Роттингем в свою очередь нежно обнял ее за плечи.
— Я люблю вас, — произнес он, — и мне кажется, хотя, возможно, я и ошибаюсь, что вы тоже любите меня.
— Я вам это сказала? — смущенно прошептала Сиринга.
— Вы сказали богу по имени Юпитер, что любите меня, — ответил граф, — и мне кажется, что в вашем бедном воспаленном сознании я был связан с этим богом, в честь которого вы окрестили меня, чем сильно мне польстили. — С этими словами он еще крепче сжал ее в объятиях. — Бог я или не нет, но скажите, Сиринга, вы готовы выйти за меня замуж?
— Вы слишком значительная фигура, чтобы я могла взять на себя такие обязательства, — пролепетала она в ответ. — Я счастлива уже тем, что могу быть подле вас, знать, что вы заботились обо мне, что я вам небезразлична.
После этих слов Сиринги граф сжал ее с такой силой, что у девушки перехватило дыхание.
— То есть вы сомневаетесь в моей любви? — спросил он. — Неужели вы думаете, что я позволю себе еще раз потерять вас? Моя милая глупышка, наверное, я сам этого не понимал, но я ждал вас всю мою жизнь. Вы всегда будете со мной, всегда в моих объятиях, и теперь, и в будущем, потому что вы — моя любовь, вы — женщина, которую я боготворю и которую хочу сделать своей женой.
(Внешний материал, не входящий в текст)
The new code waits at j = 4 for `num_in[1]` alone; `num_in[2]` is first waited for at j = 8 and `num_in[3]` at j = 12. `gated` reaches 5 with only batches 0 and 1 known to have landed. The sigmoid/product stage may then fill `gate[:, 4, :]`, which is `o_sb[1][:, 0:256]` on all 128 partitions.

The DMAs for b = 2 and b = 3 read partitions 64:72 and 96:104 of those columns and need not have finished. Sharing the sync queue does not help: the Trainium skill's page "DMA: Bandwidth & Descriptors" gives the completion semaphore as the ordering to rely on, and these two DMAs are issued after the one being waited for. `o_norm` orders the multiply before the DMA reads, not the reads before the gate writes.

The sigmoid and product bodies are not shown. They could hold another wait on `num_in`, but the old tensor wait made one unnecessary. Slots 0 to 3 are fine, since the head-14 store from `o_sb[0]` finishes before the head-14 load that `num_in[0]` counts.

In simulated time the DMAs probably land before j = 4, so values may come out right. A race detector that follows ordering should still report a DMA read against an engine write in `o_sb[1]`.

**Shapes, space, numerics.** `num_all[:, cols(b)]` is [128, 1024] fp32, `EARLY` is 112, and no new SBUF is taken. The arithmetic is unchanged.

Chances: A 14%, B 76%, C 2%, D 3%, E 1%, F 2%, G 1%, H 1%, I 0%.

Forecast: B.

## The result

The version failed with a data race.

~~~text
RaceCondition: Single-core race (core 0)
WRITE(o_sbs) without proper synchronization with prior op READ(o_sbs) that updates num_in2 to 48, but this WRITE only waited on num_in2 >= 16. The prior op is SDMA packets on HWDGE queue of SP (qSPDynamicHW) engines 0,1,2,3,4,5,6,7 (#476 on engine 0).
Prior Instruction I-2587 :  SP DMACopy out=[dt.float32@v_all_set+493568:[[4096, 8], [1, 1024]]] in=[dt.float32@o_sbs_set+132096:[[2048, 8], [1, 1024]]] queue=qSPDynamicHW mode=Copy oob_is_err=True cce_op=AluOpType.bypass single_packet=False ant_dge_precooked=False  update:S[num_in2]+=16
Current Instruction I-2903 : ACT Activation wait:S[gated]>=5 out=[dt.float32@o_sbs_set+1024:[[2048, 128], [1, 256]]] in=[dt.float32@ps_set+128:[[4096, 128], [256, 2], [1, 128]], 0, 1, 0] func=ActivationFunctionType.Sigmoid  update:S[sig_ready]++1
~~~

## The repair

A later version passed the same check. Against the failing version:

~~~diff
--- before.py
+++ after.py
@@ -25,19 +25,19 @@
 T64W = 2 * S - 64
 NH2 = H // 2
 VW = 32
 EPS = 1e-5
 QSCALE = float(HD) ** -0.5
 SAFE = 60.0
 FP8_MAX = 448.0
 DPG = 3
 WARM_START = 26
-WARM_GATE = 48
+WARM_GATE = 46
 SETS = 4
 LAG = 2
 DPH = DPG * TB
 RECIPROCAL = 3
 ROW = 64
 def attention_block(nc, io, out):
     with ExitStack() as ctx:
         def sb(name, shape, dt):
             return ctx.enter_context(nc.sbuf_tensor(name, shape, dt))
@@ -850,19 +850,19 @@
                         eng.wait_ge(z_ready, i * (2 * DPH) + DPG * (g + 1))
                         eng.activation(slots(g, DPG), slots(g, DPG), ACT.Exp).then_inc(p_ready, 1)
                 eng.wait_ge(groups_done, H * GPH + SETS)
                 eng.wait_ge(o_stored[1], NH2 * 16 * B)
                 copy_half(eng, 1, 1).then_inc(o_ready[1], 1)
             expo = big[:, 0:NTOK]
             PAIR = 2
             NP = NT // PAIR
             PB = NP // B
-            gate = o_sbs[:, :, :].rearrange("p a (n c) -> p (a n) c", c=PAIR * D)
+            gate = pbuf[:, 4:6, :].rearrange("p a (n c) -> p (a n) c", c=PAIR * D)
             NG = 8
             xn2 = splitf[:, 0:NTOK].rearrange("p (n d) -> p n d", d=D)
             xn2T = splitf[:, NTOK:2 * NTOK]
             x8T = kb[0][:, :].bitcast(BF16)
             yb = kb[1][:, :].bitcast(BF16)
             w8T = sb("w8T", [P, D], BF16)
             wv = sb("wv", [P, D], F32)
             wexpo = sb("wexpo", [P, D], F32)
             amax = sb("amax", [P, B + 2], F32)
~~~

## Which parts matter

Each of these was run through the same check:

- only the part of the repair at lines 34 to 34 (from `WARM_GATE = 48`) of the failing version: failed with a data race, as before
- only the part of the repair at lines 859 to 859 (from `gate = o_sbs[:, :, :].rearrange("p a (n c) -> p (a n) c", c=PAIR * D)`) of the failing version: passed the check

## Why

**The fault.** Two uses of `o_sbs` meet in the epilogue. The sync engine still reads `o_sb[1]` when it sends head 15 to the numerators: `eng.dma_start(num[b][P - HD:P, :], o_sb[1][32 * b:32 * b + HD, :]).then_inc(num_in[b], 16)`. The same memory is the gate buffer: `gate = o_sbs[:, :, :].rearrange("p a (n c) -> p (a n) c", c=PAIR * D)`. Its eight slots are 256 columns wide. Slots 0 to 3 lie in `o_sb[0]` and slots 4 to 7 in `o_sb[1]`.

Произнося эти слова, он прижал ее к себе еще сильнее, но объятия его были такими нежными, что Сиринга всем телом подалась к нему, а граф, не торопясь, поцеловал ее в губы. Он целовал ее точно так же, как тогда, в лесу, целовал так, как если бы она была ребенком и он опасался причинить ей боль.